General information
- Name: Ballet Memphis
- Previous names: Memphis Concert Ballet
- Year founded: 1986; 40 years ago
- Founder: Dorothy Gunther Pugh
- Principal venue: Orpheum Theatre
- Website: balletmemphis.org

Senior staff
- Chief executive: Gretchen Wollert McLennon
- Administrator: Carol Miraglia
- Company manager: Courtney Sage

Artistic staff
- Artistic director: Steven McMahon
- Ballet master: Ben Delony
- Ballet mistress: Julie Marie Niekrasz

Other
- Orchestra: Memphis Symphony Orchestra
- Official school: Ballet Memphis School, Youth Ballet Memphis

= Ballet Memphis =

American ballet company in Memphis, Tennessee

Ballet Memphis is an American ballet company based in Memphis, Tennessee. It was founded as Memphis Concert Ballet in 1986 by Dorothy Gunther Pugh. Ballet Memphis regularly performs at their Midtown home, at Playhouse on the Square, Crosstown Theater and the Orpheum Theatre.
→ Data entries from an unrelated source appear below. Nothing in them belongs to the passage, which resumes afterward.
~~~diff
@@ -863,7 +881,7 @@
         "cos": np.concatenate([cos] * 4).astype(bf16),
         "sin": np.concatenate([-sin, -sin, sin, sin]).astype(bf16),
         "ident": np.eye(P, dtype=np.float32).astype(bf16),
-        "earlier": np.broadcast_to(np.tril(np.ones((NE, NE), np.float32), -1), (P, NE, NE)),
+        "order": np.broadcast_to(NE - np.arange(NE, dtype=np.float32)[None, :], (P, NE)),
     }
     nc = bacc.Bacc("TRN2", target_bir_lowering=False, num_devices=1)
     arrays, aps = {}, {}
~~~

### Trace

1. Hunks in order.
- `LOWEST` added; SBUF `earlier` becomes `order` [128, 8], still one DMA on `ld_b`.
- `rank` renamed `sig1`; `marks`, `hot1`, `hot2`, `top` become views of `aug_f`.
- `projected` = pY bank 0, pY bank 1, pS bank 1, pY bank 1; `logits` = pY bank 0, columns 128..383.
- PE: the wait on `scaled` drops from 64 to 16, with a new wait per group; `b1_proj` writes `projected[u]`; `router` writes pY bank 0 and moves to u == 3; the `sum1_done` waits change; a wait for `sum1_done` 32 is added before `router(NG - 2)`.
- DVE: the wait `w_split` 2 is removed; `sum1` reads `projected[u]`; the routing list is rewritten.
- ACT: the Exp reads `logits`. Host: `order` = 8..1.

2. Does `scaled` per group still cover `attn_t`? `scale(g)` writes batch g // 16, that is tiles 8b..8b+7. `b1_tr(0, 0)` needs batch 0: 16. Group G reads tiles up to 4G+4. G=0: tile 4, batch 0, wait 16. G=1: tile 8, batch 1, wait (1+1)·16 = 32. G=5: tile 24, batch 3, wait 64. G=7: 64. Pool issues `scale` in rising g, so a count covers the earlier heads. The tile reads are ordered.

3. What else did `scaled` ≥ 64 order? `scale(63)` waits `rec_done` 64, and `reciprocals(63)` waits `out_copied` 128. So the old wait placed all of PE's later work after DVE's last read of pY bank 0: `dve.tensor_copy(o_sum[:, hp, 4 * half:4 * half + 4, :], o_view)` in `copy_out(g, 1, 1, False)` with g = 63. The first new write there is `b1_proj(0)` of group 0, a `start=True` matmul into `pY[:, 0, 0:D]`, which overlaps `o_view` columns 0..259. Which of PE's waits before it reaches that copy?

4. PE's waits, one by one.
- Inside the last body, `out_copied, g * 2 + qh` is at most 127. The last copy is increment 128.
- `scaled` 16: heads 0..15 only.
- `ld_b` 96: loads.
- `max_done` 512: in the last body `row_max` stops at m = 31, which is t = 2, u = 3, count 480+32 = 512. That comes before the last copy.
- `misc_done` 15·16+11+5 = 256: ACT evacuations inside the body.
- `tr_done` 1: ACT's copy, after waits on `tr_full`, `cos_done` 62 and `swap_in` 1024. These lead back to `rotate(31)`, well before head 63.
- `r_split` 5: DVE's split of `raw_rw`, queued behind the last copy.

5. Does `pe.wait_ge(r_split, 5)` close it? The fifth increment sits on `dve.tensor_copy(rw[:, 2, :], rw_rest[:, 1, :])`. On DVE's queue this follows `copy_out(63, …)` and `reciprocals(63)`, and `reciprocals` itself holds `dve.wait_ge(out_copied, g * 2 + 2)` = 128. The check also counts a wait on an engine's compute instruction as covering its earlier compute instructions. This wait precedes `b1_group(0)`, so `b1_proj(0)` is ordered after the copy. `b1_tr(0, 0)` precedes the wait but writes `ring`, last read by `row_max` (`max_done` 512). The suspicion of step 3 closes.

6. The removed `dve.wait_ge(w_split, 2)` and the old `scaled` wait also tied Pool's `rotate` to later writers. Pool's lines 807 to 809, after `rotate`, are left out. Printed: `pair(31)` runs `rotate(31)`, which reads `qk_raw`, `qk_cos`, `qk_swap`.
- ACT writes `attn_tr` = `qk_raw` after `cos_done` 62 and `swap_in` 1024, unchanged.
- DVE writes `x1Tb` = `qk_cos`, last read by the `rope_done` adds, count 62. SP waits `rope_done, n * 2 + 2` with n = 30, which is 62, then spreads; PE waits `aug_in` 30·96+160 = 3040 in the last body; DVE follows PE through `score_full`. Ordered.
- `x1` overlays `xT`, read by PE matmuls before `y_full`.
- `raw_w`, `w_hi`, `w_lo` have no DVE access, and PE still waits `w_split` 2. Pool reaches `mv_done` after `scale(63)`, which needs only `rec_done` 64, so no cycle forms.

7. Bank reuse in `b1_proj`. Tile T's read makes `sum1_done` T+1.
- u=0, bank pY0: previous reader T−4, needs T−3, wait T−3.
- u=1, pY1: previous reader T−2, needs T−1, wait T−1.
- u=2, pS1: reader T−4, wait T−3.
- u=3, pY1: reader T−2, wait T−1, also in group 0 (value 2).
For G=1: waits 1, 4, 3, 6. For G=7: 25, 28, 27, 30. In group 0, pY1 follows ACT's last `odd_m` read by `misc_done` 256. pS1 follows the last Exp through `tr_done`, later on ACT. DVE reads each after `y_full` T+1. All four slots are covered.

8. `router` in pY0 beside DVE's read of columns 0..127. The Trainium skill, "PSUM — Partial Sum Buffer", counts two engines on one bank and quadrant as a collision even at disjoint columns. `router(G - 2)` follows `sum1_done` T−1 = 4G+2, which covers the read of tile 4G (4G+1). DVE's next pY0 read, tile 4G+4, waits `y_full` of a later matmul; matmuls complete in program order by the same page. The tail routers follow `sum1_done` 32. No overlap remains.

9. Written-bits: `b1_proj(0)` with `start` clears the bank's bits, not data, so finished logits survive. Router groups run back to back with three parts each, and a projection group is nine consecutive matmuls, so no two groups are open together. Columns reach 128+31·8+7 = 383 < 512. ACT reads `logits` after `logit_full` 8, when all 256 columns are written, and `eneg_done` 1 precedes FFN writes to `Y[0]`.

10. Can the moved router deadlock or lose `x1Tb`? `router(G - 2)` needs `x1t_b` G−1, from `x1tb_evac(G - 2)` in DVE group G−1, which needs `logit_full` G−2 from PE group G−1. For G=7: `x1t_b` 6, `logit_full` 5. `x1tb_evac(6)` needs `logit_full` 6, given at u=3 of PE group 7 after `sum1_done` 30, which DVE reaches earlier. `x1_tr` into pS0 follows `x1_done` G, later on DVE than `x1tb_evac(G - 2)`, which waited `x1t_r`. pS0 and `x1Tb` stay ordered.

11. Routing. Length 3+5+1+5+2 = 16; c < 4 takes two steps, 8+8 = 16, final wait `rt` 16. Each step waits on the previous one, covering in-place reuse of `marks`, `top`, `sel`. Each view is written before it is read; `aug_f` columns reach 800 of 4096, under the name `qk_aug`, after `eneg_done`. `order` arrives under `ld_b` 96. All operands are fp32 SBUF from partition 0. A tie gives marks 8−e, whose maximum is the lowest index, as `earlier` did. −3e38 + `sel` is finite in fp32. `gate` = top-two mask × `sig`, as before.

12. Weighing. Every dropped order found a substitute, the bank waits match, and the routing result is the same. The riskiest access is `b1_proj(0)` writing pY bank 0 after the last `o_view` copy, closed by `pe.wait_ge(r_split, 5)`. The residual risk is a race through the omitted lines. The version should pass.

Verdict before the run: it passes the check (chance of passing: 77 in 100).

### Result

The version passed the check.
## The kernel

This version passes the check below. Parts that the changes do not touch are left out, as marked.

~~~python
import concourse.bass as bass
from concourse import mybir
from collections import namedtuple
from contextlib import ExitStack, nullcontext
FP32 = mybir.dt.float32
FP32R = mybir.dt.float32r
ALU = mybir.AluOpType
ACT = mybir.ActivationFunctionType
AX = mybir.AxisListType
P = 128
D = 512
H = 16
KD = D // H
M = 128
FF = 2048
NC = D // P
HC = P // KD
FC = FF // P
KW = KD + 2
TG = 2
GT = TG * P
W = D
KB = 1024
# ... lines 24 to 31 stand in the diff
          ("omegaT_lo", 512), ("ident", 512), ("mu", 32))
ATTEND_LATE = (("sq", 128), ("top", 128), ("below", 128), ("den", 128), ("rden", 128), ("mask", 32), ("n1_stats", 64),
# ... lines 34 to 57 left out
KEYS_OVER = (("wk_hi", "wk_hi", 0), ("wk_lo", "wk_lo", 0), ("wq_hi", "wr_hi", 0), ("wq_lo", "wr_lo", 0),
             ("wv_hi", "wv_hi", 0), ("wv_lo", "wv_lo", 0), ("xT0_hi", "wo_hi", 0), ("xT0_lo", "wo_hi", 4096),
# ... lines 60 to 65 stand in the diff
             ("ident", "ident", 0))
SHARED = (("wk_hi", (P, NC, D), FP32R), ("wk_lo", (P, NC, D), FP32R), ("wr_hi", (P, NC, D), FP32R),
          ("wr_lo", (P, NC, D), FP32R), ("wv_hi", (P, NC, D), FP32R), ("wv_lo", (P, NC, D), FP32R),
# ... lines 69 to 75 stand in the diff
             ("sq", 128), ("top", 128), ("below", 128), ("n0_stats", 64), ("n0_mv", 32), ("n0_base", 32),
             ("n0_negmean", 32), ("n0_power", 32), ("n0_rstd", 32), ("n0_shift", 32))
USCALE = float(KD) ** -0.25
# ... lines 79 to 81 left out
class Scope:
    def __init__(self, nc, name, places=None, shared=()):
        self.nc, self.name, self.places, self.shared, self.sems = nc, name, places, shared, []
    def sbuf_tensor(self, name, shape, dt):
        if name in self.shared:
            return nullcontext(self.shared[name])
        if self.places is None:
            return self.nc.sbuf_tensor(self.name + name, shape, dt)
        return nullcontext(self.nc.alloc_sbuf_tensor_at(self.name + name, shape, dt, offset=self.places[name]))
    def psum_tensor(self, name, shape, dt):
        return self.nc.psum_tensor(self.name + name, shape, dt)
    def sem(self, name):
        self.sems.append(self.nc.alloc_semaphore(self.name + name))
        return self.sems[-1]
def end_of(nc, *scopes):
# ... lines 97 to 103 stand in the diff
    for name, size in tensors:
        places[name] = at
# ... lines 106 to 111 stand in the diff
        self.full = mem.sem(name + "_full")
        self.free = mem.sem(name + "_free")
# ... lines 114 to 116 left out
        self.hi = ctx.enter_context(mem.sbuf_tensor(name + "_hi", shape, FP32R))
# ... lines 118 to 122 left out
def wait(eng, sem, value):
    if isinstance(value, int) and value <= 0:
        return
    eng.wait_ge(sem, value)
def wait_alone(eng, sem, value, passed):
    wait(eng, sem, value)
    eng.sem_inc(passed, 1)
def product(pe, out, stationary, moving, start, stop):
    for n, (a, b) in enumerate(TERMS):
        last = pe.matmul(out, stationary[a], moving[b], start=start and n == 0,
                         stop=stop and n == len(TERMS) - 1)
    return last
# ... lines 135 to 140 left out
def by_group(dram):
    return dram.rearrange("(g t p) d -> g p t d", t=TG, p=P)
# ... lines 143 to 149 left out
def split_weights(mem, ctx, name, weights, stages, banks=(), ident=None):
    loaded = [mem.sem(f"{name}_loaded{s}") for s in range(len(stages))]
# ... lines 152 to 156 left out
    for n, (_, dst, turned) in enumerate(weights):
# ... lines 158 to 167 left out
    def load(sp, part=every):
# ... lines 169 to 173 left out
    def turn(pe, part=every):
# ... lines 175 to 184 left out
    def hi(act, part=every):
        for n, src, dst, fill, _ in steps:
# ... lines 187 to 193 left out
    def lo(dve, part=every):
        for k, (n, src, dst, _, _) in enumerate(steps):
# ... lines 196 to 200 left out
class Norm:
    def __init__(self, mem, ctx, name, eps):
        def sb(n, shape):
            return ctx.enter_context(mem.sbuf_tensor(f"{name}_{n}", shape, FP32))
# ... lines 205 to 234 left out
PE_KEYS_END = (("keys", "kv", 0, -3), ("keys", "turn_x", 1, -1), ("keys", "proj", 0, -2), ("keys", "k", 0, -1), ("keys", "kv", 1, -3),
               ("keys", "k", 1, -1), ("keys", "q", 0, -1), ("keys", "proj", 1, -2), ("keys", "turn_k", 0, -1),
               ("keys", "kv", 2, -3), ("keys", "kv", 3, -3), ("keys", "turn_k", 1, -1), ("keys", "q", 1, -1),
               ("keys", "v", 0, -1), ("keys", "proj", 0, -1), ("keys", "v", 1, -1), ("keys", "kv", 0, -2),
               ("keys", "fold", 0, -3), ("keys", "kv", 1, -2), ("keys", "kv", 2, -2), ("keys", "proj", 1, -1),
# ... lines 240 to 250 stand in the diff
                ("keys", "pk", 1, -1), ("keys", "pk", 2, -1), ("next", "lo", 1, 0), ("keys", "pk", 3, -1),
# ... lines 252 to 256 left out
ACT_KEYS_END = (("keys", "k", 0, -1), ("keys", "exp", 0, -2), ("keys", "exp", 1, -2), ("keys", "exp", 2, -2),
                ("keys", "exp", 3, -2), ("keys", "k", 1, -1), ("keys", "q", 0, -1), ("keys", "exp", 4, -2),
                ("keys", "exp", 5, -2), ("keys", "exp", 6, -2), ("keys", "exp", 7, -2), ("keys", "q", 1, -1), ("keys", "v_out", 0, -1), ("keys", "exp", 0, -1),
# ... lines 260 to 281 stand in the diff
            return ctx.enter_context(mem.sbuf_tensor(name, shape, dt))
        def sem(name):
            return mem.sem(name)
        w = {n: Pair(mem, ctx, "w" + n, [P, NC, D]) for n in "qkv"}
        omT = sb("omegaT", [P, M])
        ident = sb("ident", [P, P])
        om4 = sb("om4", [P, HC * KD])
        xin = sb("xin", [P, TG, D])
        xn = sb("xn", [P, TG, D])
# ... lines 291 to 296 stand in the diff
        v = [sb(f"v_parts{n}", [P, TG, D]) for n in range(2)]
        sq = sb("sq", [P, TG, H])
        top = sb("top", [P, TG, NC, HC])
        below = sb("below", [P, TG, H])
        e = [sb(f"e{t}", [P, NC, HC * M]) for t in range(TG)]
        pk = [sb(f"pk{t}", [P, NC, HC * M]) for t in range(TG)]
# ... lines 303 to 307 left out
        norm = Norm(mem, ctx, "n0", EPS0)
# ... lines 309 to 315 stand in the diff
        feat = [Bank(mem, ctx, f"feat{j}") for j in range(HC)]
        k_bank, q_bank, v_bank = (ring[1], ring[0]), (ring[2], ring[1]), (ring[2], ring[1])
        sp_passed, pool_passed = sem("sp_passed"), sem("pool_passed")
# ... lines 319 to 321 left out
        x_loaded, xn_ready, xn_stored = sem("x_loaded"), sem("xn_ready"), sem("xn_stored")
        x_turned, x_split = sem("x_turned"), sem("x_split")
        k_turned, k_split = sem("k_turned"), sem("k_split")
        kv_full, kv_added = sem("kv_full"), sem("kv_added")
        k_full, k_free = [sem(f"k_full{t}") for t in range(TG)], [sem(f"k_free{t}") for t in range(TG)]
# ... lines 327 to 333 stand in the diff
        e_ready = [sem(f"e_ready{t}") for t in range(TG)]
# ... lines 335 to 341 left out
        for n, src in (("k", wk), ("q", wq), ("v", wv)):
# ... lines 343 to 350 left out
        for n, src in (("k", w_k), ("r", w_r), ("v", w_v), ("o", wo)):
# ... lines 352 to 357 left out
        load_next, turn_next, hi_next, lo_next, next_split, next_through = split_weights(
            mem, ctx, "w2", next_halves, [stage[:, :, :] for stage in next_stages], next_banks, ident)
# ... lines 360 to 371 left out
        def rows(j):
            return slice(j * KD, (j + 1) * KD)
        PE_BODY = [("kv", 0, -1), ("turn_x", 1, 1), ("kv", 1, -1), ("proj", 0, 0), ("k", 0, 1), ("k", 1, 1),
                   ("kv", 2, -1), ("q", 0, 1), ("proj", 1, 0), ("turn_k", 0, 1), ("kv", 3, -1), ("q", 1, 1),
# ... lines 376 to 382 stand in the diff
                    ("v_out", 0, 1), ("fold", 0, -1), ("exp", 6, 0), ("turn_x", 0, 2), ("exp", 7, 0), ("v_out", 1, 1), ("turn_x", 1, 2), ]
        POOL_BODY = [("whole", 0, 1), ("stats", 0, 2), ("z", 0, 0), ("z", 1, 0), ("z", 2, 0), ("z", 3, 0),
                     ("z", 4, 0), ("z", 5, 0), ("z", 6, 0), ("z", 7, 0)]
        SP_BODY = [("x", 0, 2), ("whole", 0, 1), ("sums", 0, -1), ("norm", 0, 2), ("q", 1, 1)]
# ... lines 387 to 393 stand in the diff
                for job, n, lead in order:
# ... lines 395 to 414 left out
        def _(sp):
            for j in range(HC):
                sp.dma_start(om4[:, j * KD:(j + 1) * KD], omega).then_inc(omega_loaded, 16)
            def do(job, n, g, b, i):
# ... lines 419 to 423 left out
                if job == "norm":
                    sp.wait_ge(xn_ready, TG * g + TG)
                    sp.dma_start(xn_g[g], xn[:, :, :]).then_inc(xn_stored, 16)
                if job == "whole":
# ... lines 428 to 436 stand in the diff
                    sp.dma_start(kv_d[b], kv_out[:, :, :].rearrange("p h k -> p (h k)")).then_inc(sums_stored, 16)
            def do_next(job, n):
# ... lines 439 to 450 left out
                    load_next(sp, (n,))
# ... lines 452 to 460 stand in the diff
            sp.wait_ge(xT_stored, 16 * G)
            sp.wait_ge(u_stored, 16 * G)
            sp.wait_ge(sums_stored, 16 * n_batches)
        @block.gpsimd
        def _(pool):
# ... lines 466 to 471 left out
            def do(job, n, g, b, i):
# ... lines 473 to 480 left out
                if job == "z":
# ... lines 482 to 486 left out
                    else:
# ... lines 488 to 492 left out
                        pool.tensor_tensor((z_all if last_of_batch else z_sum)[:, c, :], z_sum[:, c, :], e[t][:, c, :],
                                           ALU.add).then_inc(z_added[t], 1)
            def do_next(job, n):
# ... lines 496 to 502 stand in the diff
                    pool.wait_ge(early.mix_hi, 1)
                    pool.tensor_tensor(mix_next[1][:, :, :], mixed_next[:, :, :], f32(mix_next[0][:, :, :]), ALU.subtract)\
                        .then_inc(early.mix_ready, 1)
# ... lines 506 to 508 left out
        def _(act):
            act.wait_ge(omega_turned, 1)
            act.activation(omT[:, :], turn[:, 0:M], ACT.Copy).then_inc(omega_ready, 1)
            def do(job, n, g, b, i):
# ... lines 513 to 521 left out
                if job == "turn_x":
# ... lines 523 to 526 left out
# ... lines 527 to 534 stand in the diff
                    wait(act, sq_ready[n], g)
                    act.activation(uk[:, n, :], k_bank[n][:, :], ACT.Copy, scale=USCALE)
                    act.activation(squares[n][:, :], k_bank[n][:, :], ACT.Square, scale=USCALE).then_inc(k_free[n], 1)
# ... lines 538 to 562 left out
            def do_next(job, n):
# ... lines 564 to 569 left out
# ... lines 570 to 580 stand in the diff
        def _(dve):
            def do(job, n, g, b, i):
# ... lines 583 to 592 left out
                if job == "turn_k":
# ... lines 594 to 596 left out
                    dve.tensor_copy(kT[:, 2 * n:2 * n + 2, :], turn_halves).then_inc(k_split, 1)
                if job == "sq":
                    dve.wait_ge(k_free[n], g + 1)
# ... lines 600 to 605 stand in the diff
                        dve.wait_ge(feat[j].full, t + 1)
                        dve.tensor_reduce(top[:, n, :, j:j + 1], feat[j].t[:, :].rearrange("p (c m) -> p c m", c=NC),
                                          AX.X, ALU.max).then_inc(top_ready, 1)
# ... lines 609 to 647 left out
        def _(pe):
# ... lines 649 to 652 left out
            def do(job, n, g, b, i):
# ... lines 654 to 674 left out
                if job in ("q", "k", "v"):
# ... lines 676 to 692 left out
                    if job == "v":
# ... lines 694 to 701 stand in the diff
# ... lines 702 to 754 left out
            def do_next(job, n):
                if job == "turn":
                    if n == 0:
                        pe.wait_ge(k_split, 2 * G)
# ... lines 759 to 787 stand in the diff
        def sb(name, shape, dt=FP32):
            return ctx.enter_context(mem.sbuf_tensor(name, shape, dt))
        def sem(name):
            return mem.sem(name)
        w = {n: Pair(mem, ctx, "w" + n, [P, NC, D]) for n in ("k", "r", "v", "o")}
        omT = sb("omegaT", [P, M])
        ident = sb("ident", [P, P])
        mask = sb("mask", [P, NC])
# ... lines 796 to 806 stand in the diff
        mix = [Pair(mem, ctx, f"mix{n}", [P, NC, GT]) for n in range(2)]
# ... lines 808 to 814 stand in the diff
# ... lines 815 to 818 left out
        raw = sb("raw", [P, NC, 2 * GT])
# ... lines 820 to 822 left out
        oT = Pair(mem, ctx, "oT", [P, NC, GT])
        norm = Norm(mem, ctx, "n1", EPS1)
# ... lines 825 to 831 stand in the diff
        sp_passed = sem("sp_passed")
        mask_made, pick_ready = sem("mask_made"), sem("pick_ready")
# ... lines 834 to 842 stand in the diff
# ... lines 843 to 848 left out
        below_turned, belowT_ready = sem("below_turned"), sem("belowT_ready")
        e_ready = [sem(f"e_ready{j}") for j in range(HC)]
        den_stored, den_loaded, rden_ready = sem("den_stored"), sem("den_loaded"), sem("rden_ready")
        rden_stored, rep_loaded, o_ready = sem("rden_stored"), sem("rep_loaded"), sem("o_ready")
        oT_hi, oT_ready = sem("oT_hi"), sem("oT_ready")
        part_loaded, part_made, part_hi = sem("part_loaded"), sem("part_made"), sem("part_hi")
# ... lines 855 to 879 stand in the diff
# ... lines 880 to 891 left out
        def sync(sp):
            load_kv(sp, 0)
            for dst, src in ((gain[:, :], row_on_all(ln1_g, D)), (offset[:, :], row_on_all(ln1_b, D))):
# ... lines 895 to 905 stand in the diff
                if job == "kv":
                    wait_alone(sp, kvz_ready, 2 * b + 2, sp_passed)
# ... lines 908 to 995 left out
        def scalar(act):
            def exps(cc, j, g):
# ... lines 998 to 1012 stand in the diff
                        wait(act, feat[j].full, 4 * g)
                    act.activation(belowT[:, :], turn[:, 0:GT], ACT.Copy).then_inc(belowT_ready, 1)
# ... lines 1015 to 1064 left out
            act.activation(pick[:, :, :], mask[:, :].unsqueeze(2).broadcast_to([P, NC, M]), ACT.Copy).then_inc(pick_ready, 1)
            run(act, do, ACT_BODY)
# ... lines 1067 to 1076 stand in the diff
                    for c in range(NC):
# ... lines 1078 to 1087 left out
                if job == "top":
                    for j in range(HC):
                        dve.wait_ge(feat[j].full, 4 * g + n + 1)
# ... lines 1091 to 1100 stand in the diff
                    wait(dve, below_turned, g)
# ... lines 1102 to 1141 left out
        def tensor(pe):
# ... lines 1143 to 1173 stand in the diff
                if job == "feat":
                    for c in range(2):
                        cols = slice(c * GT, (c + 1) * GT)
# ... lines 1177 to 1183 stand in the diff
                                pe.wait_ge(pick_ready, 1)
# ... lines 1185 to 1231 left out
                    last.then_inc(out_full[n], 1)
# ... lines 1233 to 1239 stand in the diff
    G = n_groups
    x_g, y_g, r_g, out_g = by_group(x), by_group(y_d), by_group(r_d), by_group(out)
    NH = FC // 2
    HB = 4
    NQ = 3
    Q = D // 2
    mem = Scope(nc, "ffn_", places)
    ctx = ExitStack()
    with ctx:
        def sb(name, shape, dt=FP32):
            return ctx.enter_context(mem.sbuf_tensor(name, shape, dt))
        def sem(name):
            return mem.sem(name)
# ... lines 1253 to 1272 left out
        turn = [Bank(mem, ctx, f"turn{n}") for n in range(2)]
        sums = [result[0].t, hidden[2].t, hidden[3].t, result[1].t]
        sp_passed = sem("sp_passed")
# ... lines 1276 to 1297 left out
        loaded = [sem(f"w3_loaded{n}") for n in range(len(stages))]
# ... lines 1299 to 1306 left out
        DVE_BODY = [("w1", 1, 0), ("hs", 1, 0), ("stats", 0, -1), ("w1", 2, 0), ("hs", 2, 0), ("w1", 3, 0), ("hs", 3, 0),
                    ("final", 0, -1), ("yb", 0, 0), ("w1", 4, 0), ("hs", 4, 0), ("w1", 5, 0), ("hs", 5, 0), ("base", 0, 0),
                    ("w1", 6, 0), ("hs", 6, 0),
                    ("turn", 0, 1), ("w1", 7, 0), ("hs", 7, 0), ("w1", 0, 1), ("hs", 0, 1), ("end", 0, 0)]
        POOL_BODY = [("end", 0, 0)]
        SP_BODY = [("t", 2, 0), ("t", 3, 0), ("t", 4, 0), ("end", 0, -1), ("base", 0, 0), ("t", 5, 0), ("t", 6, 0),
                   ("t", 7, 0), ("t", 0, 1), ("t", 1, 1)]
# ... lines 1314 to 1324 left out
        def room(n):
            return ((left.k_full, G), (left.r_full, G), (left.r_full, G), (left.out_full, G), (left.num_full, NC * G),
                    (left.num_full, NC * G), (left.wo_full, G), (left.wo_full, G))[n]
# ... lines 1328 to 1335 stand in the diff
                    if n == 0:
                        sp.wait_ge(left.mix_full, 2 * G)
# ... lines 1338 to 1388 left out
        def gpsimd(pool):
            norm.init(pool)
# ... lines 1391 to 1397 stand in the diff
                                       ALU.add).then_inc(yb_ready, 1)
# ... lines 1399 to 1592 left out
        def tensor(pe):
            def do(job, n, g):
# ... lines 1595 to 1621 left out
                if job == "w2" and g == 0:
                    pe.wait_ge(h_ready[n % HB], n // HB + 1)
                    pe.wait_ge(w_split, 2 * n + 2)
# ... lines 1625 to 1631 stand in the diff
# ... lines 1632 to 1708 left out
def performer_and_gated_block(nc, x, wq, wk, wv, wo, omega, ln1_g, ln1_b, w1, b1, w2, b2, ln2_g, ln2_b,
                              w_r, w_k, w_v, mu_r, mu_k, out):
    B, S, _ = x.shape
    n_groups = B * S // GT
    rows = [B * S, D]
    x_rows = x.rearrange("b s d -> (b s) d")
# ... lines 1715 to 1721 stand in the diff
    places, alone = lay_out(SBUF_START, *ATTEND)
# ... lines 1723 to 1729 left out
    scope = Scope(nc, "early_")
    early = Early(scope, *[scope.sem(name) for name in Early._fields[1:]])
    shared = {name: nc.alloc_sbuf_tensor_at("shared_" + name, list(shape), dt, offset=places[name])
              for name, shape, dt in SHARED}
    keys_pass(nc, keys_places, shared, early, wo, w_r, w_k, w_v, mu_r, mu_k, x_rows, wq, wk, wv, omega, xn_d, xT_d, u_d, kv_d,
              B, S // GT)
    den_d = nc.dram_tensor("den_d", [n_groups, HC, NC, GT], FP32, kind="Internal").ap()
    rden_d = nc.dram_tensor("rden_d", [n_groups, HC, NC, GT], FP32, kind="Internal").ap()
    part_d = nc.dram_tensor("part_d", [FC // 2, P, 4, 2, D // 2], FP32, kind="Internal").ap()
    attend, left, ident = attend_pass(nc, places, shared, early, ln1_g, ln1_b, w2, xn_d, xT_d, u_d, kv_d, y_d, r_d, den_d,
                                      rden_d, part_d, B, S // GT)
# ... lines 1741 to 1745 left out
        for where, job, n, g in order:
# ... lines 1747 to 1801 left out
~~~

Ballet Memphis presents classical and mixed-repertory contemporary choreography.

== History ==
Ballet Memphis was founded in 1975 as Memphis Youth Concert Ballet. In 1986, it was renamed Memphis Concert Ballet when it was refocused as a professional troupe under Dorothy Gunther Pugh. In July 1996, the company was renamed Ballet Memphis.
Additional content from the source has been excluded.